Manajer tersebut kembali menghampiri Hanna yang lagi-lagi melamun dengan tatapan kosongnya. Bahkan teh hangat yang disediakan tidak perempuan itu sentuh.
"Fokuslah sedikit Nona, agar pemotretan cepat selesai dan kita pulang," ujar sang manajer.
"Bagaimana bisa, Unnie?" Hanna menoleh dengan tatapan terlukanya. "Oppa sedang dalam masalah dan karirnya terancam hancur. Berita terus menyudutkan dirinya padahal tidak tahu apa yang sebenarnya terjadi."
"Kamu mempercayainya?"
"Tentu, oppa Kai bukan orang seperti itu. Setelah kembali, akan kubuktikan pada dunia bahwa oppa bukanlah orang jahat. Si Sena-Sena itulah yang licik."
Manajer Hanna mengeleng dan mengenggam tangan Hanna yang mengepal. "Pelankan suaramu, ada banyak mata dan telinga di sekitar kita. Benar atau tidaknya Kai, kita tidak boleh memperlihatkan dukungan secara terang-terangan."
"Tapi Unnie ...."
"Kamu bisa percaya pada Kai sebesar apapun, tapi jangan mengambil tindakan yang akan mempertaruhkan karirmu."
"Unnie percaya pada oppa?" tanya Hanna memastikan dan dijawab gelengan oleh manajernya. "Kenapa?"
"Ya karena kehidupan kita layaknya sebuah panggung dimata orang lain. Sama seperti Kai, mungkin saja sikap baik yang aku perlihatkan padamu hanyalah sebuah drama."
Hanna terdiam, membenarkan ucapan manajernya. Berpikir secara logika, tidak ada seorang pun yang benar-benar mengenali orang lain, bahkan untuk mengenali diri sendiri saja sudah sulit.
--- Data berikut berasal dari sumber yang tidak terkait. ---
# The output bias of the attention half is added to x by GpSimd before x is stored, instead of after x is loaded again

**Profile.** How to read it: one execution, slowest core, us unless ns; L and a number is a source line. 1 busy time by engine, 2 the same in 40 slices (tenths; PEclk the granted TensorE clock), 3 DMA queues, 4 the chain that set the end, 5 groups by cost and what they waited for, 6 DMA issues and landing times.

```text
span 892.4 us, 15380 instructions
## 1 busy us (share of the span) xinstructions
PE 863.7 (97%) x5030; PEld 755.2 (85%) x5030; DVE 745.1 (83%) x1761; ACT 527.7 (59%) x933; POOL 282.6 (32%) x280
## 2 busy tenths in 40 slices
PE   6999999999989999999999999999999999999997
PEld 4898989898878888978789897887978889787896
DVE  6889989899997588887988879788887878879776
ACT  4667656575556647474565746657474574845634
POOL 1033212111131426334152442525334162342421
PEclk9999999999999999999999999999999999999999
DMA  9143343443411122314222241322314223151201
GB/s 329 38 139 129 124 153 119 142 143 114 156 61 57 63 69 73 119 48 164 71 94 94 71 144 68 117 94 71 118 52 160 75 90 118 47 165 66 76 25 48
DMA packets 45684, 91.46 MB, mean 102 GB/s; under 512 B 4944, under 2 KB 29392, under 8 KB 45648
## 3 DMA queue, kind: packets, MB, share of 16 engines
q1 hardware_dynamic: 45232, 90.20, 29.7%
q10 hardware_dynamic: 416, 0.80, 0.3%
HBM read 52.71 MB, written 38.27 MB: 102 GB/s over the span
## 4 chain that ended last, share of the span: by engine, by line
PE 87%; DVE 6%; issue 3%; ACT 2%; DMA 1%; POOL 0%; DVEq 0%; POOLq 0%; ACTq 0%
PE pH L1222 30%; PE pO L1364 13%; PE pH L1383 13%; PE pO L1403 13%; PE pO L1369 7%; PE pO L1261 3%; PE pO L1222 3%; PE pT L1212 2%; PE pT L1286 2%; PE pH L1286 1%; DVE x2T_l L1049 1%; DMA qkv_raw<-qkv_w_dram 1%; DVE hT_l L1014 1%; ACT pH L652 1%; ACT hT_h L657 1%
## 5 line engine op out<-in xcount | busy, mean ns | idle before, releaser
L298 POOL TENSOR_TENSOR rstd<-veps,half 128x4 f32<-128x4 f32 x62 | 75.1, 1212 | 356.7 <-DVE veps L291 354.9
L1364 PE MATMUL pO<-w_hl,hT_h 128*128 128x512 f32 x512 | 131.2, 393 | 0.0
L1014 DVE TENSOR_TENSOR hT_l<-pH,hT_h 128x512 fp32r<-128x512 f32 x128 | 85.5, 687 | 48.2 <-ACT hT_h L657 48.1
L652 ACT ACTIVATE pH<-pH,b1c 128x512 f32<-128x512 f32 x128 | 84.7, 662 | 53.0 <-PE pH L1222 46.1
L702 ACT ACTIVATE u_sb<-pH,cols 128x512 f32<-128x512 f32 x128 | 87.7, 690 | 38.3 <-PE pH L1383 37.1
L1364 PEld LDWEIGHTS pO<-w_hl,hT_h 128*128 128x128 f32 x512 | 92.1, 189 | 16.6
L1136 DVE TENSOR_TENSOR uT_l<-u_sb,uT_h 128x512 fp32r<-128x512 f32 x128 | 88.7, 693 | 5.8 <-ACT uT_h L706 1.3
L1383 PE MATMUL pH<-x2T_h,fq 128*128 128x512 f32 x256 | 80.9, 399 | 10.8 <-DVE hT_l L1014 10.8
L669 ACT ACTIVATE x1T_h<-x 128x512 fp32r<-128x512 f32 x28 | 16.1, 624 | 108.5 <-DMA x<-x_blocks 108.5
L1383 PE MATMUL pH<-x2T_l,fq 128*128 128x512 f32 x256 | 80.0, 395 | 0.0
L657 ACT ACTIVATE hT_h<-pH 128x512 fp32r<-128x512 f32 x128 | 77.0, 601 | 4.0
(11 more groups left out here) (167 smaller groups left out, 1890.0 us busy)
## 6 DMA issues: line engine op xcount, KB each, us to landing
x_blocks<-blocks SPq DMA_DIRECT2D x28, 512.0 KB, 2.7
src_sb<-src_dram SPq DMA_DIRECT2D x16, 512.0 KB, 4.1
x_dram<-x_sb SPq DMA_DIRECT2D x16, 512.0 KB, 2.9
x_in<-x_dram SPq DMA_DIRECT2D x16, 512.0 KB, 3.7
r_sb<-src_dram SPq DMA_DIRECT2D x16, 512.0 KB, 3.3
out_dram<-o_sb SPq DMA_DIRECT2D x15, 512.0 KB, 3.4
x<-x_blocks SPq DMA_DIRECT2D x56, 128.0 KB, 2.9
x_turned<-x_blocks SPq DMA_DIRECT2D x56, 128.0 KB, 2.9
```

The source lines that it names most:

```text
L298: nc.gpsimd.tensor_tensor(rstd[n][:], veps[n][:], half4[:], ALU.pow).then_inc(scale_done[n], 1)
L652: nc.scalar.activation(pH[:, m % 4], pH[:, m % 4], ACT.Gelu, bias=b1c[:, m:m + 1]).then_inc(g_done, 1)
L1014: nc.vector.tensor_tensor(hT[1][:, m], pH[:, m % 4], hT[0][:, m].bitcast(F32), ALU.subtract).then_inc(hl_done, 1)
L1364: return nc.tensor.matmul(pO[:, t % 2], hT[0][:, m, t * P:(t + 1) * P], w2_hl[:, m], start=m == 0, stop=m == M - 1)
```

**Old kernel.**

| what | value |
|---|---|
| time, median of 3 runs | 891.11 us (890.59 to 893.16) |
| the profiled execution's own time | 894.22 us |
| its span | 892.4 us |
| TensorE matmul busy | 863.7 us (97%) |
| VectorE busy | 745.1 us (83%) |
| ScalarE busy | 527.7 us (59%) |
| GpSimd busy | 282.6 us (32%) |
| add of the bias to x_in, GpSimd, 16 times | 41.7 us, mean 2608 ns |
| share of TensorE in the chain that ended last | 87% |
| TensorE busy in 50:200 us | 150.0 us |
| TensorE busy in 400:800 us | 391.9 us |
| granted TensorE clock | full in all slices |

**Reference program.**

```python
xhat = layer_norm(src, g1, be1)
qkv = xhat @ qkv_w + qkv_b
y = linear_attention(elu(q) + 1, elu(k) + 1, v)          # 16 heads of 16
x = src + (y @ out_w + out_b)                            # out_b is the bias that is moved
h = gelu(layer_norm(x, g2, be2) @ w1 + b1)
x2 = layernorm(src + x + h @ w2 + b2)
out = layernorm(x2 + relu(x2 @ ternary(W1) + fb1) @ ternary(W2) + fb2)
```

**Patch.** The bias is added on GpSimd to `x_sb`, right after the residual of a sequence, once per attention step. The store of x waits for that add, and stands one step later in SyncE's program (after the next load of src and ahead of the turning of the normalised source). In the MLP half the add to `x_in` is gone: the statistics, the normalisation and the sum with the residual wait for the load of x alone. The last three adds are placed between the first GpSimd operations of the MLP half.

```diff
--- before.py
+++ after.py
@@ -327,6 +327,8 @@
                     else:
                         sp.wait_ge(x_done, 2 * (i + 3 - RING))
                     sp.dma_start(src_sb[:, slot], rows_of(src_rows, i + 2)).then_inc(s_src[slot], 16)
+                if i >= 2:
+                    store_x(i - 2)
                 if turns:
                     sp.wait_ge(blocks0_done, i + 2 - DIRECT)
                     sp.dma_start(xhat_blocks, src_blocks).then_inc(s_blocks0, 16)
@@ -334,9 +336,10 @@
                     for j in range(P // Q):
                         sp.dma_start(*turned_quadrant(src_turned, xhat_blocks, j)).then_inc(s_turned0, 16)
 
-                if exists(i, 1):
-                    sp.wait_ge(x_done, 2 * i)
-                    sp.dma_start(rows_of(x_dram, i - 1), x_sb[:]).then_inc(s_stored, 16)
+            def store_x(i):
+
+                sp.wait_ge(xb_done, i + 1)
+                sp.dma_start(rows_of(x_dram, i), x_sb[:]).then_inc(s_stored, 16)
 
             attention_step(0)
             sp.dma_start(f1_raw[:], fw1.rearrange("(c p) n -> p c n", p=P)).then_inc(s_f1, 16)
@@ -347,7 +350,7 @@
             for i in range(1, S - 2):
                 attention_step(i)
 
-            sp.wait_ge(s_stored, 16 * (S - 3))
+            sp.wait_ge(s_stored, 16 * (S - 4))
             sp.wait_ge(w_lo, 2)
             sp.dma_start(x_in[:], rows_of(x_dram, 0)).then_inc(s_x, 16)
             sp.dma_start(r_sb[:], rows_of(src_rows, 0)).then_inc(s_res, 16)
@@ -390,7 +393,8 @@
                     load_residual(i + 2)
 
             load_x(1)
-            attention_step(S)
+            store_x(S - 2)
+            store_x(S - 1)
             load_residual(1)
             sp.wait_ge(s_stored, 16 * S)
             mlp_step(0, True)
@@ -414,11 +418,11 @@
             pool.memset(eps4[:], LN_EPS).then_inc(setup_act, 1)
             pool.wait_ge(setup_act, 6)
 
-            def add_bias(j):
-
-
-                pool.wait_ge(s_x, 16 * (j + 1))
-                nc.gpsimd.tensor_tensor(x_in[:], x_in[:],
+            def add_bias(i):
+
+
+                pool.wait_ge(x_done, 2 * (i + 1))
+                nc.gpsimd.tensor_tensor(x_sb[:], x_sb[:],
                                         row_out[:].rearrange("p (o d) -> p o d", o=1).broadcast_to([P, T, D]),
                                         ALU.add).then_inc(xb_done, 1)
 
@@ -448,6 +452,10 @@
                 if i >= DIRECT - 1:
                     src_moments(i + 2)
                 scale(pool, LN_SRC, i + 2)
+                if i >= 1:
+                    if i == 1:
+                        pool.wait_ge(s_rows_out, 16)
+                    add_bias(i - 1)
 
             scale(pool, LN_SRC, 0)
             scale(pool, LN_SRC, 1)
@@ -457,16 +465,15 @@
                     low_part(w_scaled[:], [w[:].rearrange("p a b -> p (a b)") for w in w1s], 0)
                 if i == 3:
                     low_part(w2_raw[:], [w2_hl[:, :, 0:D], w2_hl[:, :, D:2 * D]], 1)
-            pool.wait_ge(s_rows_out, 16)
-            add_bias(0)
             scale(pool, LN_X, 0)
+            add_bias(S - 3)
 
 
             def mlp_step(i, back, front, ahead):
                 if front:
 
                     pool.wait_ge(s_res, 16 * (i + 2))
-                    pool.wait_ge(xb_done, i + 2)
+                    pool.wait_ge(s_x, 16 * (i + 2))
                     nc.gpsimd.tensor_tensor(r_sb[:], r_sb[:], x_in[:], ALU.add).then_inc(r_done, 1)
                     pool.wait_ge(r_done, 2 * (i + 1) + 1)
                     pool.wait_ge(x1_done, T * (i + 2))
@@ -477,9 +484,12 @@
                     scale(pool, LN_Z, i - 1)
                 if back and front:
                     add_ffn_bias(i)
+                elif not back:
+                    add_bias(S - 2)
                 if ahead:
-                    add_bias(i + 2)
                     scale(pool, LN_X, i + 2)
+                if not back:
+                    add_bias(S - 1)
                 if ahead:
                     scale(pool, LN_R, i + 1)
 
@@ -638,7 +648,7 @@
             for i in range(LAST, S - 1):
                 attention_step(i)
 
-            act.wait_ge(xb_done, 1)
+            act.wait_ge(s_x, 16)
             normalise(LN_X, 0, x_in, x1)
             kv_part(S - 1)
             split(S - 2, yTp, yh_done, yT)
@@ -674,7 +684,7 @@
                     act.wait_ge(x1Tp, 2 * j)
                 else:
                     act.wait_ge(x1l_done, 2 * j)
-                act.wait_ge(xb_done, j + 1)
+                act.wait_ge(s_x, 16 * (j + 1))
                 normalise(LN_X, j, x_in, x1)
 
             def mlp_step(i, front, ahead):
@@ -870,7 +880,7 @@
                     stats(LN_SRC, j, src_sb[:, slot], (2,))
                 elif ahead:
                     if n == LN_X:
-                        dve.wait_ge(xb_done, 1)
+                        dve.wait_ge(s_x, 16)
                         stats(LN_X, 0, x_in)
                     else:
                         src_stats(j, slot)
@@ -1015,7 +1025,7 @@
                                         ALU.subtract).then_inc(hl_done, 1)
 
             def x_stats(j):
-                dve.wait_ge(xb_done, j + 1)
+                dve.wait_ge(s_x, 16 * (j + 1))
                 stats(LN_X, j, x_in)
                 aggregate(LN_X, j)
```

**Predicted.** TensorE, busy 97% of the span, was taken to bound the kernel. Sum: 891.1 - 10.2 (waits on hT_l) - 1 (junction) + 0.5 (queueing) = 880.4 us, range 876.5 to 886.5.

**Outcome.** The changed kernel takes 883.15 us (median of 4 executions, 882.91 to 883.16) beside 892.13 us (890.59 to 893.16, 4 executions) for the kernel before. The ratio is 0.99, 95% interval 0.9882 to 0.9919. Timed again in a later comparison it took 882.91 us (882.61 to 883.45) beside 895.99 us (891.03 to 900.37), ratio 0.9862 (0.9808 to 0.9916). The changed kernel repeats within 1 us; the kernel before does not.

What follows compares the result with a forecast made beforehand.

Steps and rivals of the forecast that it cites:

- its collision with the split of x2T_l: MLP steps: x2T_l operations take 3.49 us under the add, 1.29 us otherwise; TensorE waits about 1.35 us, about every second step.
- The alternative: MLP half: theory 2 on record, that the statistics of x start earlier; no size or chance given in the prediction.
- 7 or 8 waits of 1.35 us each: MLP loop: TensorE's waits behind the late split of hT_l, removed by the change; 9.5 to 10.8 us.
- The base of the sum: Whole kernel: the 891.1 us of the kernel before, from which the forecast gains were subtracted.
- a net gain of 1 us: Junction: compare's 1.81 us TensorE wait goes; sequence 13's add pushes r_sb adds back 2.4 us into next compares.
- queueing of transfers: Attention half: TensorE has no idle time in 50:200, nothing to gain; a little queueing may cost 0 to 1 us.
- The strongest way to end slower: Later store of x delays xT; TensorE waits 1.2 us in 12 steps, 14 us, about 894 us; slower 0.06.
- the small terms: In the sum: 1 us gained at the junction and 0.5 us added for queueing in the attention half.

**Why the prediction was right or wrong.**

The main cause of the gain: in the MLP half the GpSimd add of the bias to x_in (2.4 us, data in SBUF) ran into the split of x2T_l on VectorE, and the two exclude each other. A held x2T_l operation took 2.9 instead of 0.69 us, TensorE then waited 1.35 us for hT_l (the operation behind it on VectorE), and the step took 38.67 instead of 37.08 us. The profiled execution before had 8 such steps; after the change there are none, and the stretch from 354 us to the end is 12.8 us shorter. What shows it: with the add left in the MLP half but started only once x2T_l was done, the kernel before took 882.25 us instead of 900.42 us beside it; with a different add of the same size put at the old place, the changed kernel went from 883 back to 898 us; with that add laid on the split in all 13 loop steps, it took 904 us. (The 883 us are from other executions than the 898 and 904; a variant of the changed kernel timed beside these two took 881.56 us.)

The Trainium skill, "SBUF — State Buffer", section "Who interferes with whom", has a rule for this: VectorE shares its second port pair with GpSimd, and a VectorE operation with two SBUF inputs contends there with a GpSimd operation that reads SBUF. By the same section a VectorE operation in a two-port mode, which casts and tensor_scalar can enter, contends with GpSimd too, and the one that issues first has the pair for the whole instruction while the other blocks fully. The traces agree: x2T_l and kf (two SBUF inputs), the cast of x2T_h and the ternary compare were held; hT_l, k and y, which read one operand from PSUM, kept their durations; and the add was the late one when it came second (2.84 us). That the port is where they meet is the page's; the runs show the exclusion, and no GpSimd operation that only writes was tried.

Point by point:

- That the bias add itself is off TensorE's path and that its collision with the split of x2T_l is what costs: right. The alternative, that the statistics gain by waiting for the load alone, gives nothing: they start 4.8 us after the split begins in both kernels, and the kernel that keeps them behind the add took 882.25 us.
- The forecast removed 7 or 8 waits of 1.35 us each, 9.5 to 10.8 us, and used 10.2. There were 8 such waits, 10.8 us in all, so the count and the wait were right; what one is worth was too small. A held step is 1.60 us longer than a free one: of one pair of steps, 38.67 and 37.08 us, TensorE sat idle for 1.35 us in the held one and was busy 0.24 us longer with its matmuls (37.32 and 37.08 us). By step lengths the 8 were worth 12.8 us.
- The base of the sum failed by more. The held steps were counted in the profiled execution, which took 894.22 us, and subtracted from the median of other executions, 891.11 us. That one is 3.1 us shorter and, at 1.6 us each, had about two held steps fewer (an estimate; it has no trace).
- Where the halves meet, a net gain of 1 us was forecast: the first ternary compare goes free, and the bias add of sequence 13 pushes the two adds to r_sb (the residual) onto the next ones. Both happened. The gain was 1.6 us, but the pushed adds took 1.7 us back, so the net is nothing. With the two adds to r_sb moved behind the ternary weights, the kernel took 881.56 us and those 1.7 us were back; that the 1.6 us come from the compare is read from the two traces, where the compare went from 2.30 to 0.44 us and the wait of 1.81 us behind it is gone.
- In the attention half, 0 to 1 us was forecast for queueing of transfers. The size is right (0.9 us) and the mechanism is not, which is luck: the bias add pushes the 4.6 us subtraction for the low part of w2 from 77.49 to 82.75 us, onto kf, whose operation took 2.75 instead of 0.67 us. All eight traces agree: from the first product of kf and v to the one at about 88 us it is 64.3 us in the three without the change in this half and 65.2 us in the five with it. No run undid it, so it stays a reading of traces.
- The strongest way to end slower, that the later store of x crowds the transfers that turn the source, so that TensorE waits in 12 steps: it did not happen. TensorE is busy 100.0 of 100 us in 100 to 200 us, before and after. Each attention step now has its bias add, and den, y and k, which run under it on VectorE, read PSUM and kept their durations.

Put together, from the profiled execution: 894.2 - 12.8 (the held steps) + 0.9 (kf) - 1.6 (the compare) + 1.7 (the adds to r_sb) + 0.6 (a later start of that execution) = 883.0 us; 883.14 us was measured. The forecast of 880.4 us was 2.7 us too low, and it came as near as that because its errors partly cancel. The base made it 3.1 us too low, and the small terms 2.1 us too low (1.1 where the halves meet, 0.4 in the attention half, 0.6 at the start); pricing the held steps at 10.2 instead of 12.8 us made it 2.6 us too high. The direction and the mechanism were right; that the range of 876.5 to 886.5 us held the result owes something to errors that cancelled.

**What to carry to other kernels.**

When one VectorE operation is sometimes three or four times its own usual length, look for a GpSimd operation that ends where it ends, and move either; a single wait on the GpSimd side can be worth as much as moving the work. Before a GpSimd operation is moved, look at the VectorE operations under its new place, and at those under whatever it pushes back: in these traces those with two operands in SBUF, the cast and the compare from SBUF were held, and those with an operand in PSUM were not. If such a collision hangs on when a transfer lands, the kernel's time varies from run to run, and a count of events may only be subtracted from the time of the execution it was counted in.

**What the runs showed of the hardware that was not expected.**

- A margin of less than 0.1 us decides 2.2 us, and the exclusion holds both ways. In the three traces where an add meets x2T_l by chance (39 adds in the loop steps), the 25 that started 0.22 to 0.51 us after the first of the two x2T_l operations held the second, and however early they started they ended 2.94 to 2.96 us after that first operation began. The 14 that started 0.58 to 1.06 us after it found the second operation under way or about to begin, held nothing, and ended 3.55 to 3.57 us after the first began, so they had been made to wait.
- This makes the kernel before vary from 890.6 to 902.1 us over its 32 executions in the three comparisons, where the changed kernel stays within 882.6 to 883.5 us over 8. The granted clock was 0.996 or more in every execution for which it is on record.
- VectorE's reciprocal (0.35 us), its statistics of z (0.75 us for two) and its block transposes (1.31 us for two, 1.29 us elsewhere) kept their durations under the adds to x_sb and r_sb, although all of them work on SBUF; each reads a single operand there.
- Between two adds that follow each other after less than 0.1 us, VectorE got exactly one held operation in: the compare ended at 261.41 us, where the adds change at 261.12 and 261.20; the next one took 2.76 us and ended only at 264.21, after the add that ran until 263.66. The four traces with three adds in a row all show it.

"Kami berteman sejak kecil, oppa tidak mungkin menyembunyikan sesuatu padaku," lirih Hanna dengan sudut bibir melengkung ke bawah.
"Faktanya nona Han dan Kai pernah menjalin hubungan sangat dalam sampai tinggal serumah."
"Maksud Unnie sulit untuk mereka berdua tidak melakukan hal ...."
"Kamu seperti orang polos saja."Manajer tersebut tertawa.
"Unnie!" Hanna merengut.
"Jangan lepaskan penghangat tangannya Nona, sepuluh menit lagi kita mulai pemotretan," ujar sang manajer dan berlalu pergi.
Hanna mengangguk, ia mengambil ponselnya dan kembali membaca pesan yang dikirimkan oleh Kairos. Sebenarnya ia sedih karena dua hal. Karir sang kekasih yang berada di ujung tanduk dan pengakuan Sena yang hamil.
"Bagaimana jika benar oppa adalah penyebab kematiannya?"